FIG. 1 is a schematic vertical cross-sectional view of a semiconductor laser diode according to an embodiment of the present invention, FIG. 2 is a vertical cross-sectional view showing the active layer and cladding layer formed in the first growth step, and FIG. FIG. 2 is a perspective view showing how double stripe grooves are formed on an InP substrate with the 100 plane as the top surface to form a light emitting region and a current path, and FIG. 4 is a perspective view showing a second embodiment of the present invention.

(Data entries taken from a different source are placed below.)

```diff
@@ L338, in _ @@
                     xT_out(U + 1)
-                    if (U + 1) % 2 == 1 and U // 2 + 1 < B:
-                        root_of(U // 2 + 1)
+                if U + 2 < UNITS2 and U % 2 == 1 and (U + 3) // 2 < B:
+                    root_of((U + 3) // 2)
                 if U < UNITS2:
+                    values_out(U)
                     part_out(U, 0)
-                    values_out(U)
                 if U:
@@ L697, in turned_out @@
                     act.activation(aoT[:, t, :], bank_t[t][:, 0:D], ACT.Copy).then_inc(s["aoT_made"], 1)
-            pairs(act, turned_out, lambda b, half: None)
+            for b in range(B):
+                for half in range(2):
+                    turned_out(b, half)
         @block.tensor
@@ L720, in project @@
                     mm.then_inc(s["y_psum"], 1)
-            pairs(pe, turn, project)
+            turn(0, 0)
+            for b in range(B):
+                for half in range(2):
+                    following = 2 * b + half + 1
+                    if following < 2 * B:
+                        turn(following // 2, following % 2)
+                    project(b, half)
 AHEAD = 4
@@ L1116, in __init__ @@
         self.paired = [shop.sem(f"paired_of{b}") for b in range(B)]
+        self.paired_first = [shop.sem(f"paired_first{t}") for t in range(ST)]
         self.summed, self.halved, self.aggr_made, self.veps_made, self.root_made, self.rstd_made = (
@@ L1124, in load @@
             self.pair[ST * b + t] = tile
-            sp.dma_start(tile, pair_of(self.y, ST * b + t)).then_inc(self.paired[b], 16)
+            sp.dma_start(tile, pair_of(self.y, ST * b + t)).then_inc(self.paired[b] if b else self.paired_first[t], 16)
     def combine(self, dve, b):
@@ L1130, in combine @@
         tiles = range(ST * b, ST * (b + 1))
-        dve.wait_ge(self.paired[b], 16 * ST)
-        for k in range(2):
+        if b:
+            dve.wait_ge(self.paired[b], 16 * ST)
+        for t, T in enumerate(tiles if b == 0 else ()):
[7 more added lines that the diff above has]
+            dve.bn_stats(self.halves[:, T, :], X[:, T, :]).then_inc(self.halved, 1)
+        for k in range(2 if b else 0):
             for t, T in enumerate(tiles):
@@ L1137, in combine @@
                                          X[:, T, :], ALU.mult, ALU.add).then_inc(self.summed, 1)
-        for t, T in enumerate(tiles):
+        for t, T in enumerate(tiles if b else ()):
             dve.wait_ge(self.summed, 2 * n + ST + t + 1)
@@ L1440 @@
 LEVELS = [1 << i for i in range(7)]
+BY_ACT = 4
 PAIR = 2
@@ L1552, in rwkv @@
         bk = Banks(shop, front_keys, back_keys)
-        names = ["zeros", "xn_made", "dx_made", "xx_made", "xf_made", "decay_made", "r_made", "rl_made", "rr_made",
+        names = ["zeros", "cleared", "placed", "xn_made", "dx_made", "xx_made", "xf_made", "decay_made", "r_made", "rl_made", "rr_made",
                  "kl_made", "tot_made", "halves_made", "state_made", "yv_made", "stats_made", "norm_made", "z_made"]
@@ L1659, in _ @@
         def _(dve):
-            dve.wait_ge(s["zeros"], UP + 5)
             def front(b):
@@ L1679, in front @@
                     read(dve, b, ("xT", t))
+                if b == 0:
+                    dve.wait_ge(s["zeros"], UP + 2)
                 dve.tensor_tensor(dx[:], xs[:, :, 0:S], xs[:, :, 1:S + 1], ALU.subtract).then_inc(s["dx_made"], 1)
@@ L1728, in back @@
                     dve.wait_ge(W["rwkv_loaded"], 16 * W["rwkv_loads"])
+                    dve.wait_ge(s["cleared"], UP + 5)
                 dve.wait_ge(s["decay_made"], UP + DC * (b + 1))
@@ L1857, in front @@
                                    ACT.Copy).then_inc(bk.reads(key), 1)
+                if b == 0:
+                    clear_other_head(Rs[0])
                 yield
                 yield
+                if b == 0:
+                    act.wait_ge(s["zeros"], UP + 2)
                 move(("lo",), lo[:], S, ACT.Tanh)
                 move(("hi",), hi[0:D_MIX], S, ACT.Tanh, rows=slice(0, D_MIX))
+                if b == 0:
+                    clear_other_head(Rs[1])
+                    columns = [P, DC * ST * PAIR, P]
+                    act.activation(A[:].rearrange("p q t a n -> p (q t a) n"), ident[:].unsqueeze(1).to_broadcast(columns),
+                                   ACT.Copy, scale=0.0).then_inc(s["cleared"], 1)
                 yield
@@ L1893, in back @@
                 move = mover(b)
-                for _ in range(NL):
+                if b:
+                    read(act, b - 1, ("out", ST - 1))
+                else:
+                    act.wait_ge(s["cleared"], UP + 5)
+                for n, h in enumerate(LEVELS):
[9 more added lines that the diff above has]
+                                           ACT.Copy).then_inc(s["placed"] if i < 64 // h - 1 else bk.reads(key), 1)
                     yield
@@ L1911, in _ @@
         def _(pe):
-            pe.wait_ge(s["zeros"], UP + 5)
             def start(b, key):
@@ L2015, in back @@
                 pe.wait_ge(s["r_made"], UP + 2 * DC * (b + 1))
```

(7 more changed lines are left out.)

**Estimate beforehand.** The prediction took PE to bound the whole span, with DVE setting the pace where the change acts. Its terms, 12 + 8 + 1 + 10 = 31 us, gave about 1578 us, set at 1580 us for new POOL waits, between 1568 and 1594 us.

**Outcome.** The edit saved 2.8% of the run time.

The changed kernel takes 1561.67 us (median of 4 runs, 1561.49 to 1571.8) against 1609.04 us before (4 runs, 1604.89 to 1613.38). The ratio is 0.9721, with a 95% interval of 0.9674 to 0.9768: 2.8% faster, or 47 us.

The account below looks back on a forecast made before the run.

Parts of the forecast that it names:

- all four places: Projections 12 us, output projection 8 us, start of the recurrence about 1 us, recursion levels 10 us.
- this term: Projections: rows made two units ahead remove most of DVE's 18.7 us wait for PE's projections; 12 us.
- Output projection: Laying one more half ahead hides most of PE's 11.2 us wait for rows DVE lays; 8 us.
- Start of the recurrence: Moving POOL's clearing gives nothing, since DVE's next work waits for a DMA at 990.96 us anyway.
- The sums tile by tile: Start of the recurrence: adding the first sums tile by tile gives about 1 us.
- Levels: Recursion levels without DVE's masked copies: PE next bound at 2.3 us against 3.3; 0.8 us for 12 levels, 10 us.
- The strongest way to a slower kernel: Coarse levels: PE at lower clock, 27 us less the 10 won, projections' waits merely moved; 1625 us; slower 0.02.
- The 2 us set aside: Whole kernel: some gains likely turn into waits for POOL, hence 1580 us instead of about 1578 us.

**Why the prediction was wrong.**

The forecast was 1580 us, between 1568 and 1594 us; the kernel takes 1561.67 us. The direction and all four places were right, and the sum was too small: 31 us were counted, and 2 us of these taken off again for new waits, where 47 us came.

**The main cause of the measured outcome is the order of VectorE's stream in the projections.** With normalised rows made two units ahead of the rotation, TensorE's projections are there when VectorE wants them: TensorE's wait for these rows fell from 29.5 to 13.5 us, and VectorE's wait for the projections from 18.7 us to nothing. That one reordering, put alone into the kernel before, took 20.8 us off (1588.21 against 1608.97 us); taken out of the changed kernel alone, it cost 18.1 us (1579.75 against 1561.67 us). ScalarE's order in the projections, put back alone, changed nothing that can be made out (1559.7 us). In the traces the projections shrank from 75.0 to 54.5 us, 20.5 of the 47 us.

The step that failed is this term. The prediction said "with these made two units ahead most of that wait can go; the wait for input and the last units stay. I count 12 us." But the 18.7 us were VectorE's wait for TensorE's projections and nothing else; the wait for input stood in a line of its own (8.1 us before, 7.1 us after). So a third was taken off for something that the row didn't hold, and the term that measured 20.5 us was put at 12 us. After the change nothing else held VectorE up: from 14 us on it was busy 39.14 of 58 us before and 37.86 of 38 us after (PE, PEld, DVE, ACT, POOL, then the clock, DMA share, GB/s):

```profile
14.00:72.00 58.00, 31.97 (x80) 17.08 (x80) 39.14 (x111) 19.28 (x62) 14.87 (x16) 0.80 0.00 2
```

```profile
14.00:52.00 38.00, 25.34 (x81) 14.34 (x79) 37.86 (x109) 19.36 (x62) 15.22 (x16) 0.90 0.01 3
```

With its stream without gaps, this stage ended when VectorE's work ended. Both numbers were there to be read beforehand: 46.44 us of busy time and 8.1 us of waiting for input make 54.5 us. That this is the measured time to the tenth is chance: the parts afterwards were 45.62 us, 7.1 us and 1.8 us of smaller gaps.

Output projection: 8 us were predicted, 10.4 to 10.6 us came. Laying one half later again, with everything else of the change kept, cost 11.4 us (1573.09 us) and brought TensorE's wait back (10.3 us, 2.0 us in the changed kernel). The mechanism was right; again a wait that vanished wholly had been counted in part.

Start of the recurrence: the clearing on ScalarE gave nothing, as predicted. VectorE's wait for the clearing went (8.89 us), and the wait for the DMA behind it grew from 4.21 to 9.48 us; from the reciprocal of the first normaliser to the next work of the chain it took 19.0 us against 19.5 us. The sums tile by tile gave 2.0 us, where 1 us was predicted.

FIG. 5 is a vertical cross-sectional view showing the main parts of a conventional semiconductor laser diode. 10... Semiconductor 1nP substrate, ■1... Current blocking layer (n''lnP layer) 12...

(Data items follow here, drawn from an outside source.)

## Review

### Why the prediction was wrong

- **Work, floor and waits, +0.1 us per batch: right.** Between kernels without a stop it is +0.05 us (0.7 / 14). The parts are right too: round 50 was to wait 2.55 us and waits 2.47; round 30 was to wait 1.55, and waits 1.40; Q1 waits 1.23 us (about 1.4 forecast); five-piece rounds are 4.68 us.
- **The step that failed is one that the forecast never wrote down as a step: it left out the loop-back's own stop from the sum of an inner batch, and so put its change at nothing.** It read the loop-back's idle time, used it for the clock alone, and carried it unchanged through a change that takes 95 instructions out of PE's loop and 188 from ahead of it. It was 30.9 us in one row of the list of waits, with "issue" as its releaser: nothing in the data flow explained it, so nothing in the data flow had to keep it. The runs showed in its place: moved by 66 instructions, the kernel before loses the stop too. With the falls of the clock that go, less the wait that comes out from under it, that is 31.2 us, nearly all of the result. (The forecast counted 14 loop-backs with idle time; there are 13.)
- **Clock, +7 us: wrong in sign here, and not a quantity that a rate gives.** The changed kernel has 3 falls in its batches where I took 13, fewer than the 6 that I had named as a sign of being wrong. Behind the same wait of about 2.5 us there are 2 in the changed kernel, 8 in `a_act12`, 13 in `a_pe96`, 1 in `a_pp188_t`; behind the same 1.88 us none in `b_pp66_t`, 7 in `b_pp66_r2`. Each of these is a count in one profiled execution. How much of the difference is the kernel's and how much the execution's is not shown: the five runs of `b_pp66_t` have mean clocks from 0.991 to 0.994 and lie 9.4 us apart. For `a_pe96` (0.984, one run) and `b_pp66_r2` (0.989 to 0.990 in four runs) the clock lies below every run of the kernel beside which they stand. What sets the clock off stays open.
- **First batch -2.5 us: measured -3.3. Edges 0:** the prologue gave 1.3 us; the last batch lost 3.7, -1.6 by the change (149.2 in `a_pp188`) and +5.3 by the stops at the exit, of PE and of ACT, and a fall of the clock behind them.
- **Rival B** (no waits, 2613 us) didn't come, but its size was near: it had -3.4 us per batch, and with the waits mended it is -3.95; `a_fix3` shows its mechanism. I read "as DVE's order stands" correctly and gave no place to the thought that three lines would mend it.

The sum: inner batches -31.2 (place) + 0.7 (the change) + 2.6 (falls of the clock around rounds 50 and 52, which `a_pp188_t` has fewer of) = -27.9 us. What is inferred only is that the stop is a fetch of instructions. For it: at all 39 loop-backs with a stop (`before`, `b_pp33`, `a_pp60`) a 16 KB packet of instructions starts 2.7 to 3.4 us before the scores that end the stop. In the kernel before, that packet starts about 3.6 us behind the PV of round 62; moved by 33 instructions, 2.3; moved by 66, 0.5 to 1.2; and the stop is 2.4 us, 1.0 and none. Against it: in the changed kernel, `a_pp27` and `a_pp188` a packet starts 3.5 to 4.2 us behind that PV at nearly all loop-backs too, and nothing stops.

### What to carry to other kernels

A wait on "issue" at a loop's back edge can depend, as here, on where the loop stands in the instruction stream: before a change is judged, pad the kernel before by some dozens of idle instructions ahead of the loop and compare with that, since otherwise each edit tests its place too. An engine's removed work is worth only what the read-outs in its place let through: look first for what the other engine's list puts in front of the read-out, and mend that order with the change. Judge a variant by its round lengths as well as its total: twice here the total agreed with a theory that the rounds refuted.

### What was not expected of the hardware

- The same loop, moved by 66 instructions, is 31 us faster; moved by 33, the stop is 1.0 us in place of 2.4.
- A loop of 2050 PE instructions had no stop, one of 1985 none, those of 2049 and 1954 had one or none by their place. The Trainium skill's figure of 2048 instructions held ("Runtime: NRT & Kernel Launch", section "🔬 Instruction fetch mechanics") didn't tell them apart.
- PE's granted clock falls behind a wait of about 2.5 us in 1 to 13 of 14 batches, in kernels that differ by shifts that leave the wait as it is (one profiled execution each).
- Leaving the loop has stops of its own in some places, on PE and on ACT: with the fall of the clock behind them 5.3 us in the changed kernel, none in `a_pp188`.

...First cladding layer, 13... Active layer (InGaAsP layer), 15.
...First buried layer serving as a current path, 18...
...Clad layer by embedding, 19...
Cap layer, 20... double stripe grooves (channels),
21... Current path, 22... Light emitting region (current injection part). 13 Shizo 1, (p・shizosai T7 paaa・7toko゛′
-44nA to 4L) Figure 2 Figure 21 Figure 3 Figure 1114 (σ) Figure 5 Procedural Amendment (Method) April 11, 1991 1, Indication of Case 1990 Patent Application No. 339893 2, Title of the invention: High power semiconductor laser diode and method for manufacturing the same 3;
Relationship with the case of the person making the amendment Patent applicant: 5 Kansai NEC Corporation, 2-9-1 Seiran, Otsu City, Shiga Prefecture, 520 Subject of amendment (1) The "Detailed Description of the Invention" column of the application specification. (2) “Drawing” 76 attached to the application specification, contents of amendment/(1) Line 1θ of page 13 of the specification is corrected as shown in the attached sheet. (2) Figure 1 on the same drawing as Figure 5 of the drawings attached to the specification
The table is as shown in Table 1 below.
Made by

Claims (2)

[Claims] (1) A single-conductivity type semiconductor substrate that has double striped grooves on both sides and mesa-shaped striped protrusions sandwiched between the double grooves, and has a smaller band gap energy than this substrate. A semiconductor layer of one conductivity type is provided on the entire surface, an active layer as a light emitting region formed flat on the top surface of the convex portion, a reflective conductivity type semiconductor layer as a cladding layer, and adjacent to the active layer, a first current blocking layer of an opposite conductivity type provided to fill the area other than the flat part at the top of the convex portion; a second current blocking layer of one conductivity type; and an opposite conductivity type provided on the active layer. A semiconductor laser diode comprising: a second cladding layer; and a cap layer provided on the second cladding layer. (2) (a) A step of forming mesa-shaped striped convex portions on a semiconductor substrate of one conductivity type; (b) A step of forming an active layer of one conductivity type on the entire surface including the convex portions; c) forming a second cladding layer of opposite conductivity type on the entire surface including the convex portion; (d) forming a current blocking layer of opposite conductivity type and one conductivity type on the portion other than the flat portion at the top of the convex portion; and (e) sequentially forming a second cladding layer of an opposite conductivity type and a cap layer on the entire surface including the active layer, and each of the steps (b) to (e) above. It can be done in one continuous growth step by liquid phase epitaxial growth method, or
Manufacturing a semiconductor laser diode, characterized in that the steps (b) and (c) are formed by metal organic vapor phase epitaxy, and then the steps (d) and (e) are performed by liquid phase epitaxial growth. Method.